15-Minute Time Limit

Another question: What happens after 15 minutes? The answer: Nothing. The call does not automatically shut off. It is up to the lawyer to manage the call and the time.

“The smart lawyer will realize after 15 minutes whether they’ve helped the customer in that time and be able to assess if the customer needs your service,” Britton said. “If the customer needs your service, you’ll stay on the phone with them.”

Ethical Concerns

The ABA Journal picked up on my post and reporter Victor Li did a piece about the new service. The piece generated an interesting discussion thread that is worth reading through. Several comments raised questions about the ethical implications of the service.

Avvo has posted a document that addresses the various ethical questions that the service might raise, Avvo Advisor and The Rules of Professional Conduct.

Future Plans

Avvo’s plans for developing the service will focus on two components, Britton said.
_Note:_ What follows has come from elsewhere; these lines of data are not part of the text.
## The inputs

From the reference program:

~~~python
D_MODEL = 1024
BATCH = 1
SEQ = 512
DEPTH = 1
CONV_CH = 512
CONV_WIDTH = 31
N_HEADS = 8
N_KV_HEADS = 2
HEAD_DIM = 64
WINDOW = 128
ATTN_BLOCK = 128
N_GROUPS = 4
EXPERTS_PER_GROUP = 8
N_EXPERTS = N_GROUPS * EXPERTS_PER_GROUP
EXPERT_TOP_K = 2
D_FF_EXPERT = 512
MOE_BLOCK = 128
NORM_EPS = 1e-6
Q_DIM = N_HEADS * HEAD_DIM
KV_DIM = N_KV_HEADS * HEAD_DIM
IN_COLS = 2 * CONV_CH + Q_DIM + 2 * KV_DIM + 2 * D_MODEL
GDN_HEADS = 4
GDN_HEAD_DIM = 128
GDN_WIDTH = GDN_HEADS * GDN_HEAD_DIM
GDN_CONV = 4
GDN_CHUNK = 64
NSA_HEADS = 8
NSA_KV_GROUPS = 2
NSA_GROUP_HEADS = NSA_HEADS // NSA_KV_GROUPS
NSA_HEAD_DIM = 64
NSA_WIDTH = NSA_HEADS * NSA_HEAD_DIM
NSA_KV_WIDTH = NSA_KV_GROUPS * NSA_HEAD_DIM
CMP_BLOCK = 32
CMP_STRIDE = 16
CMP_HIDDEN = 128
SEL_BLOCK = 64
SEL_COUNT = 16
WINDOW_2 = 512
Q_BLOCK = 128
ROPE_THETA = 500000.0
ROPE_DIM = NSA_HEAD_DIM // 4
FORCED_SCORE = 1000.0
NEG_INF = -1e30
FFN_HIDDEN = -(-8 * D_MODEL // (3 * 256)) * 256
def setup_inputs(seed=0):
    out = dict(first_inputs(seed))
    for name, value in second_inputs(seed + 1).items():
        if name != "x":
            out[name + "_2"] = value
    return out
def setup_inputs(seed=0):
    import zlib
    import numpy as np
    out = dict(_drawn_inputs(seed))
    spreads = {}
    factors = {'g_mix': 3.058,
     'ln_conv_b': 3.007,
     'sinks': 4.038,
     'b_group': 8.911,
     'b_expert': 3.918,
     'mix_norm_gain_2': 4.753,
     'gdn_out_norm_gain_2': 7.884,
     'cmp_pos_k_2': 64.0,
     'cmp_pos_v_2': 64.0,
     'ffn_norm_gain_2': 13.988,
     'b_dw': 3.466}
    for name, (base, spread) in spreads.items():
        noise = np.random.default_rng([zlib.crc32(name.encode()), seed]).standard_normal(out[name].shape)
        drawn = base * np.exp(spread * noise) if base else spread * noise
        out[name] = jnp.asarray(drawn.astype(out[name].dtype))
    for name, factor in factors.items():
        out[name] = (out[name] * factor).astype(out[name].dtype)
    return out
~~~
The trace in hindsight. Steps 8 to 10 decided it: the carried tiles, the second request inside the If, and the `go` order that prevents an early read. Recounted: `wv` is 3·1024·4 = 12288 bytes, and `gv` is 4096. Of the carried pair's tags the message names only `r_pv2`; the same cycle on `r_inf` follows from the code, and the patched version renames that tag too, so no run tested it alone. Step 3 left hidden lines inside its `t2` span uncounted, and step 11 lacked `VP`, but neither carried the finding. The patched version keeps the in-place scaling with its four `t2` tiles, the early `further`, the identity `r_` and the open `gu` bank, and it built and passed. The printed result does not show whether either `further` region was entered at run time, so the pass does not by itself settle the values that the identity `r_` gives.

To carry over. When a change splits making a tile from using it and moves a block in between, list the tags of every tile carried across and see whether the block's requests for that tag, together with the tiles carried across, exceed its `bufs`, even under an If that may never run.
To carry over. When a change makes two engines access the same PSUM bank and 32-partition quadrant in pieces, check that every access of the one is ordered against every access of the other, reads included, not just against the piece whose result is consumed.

One is expanding the states in which it is available. As noted in my earlier post, it is so far available in 15 states.

“We want to build the largest real-time lawyer to client interaction service that we can build,” Britton said.

The other focus will be on expanding consumer awareness of the service. That will mean promoting the service throughout the Avvo site and integrating it more directly into the site’s Q&A forums.
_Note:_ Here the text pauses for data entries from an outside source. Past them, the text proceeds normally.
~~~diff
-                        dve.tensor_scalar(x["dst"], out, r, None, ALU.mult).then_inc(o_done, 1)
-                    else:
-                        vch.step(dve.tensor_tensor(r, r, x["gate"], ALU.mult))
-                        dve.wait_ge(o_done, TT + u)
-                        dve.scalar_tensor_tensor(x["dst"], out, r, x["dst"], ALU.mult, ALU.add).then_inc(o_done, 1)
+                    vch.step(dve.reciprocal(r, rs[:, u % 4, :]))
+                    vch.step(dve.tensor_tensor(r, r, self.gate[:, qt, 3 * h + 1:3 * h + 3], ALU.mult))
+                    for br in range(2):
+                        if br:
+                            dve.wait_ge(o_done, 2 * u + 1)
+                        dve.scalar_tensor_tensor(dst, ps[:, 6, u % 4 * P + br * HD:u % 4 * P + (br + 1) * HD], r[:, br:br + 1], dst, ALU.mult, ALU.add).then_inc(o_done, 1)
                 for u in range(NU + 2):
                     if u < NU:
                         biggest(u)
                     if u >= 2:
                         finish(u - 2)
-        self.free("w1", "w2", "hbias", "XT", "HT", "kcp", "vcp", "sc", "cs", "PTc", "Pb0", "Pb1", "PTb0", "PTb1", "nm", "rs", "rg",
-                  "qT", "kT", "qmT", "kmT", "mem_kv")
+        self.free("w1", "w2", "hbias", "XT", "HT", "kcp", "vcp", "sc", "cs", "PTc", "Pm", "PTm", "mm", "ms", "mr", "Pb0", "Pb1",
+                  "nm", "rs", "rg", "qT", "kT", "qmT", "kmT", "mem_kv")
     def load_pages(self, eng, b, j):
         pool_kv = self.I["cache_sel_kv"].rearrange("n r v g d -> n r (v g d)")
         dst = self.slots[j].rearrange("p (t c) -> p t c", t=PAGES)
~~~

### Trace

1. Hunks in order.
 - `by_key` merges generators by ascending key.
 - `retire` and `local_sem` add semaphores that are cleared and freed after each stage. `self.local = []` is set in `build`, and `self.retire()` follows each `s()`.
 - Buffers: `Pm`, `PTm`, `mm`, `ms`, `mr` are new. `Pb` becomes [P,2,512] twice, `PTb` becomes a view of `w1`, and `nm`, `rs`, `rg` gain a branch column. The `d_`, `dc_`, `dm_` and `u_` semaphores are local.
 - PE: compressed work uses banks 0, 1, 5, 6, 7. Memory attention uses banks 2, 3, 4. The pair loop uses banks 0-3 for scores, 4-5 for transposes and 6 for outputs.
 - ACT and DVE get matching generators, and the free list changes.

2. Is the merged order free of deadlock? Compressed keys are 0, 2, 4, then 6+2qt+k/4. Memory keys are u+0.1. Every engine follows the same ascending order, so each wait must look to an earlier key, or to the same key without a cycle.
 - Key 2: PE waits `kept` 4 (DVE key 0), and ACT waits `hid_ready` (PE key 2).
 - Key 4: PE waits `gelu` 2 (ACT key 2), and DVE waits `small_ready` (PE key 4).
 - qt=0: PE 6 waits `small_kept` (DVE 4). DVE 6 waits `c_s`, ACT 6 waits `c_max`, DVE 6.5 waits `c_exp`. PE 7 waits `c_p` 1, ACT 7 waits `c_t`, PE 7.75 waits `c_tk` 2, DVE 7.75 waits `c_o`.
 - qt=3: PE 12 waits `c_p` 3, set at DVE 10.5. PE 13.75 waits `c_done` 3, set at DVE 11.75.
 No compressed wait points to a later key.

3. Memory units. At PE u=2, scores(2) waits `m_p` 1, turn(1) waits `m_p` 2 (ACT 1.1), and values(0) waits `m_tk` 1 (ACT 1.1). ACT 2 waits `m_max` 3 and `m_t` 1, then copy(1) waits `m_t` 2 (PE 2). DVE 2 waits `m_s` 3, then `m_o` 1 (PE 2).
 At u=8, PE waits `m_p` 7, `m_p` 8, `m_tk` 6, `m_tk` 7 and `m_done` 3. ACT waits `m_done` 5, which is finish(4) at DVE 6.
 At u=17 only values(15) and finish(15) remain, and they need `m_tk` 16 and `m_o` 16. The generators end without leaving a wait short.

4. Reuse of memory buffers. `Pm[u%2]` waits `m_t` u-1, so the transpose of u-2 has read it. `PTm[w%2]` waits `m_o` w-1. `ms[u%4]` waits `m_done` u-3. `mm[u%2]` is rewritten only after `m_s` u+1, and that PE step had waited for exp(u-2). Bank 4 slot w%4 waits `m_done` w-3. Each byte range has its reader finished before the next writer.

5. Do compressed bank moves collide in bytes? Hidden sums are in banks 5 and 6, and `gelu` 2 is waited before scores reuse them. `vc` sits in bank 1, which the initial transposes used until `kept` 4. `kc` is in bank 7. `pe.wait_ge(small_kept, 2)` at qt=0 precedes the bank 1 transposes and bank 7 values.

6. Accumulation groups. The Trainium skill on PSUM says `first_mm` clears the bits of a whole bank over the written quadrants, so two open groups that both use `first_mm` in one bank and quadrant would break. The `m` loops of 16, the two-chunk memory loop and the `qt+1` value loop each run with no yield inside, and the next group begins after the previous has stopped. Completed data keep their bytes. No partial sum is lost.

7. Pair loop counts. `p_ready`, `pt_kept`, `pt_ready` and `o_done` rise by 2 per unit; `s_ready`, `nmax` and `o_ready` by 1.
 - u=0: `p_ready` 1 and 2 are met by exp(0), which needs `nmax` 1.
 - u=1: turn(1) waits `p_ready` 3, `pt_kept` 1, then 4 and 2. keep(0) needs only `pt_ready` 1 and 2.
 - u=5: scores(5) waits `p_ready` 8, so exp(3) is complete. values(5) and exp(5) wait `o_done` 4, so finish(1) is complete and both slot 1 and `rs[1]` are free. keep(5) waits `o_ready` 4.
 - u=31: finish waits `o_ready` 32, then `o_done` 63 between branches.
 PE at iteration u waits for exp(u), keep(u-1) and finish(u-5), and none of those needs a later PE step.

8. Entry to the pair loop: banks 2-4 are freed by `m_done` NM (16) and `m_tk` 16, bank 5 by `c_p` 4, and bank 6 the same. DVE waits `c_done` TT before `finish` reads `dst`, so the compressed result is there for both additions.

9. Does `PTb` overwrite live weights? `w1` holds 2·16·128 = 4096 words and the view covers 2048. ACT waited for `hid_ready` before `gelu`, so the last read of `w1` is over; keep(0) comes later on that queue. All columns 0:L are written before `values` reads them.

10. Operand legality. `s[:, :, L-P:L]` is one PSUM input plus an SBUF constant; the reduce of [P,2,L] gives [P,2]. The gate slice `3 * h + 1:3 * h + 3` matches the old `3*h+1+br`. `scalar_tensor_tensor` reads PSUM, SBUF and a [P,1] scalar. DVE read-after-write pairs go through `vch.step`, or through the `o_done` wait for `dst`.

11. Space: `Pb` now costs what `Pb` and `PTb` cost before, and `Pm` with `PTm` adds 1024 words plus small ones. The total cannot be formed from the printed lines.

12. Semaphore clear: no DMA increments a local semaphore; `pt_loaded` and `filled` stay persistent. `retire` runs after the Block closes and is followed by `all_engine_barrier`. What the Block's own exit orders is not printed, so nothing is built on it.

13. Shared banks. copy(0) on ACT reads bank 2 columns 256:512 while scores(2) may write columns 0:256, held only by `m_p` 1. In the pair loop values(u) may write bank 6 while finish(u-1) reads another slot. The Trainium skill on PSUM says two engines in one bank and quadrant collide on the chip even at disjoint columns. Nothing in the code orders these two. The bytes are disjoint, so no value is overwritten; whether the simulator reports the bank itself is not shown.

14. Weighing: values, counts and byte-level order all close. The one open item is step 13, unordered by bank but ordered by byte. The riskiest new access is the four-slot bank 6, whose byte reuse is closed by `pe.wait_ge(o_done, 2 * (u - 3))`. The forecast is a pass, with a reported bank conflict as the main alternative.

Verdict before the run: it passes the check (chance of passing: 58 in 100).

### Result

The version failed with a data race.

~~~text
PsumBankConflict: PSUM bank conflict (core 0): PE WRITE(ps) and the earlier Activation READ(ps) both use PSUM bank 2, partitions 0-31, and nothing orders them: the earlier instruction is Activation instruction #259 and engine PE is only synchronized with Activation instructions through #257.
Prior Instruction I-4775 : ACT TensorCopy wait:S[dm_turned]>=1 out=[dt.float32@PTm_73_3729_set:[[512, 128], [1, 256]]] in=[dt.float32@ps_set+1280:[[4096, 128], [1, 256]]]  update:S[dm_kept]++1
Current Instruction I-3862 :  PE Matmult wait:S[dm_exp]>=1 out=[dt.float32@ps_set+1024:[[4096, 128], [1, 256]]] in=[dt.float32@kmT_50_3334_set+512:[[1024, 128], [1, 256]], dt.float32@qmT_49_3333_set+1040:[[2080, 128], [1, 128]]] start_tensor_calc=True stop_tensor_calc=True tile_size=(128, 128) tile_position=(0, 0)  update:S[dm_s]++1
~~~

“If we can build a true win for the consumer and on the other side build a win for the lawyer, then we’v built a marketplace and we’re going to succeed,” Britton said.

“We’re closing in on 8 million visits a month,” he continued. “If we can just help 1 percent of them get in front of a lawyer in real time, that is a huge amount of business for lawyers. And the customer actually gets to work with a lawyer rather than a paralegal in some far-flung place.”

Posted in:
Tagged:
Updated:
  • Stan Beck

    While Avvo’s cut off for attorney participation in their new on-demand service is based on an attorney’s Avvo rating, Google searches for attorneys produce results such as: Find the Best Immigration Lawyer Near You – Avvo.com Find the Best Personal Injury Lawyer Near You – Avvo.com and not results such as Find the Best Avvo Rated Attorney…

    Avvo states in part in it’s terms (http://www.avvo.com/support/terms)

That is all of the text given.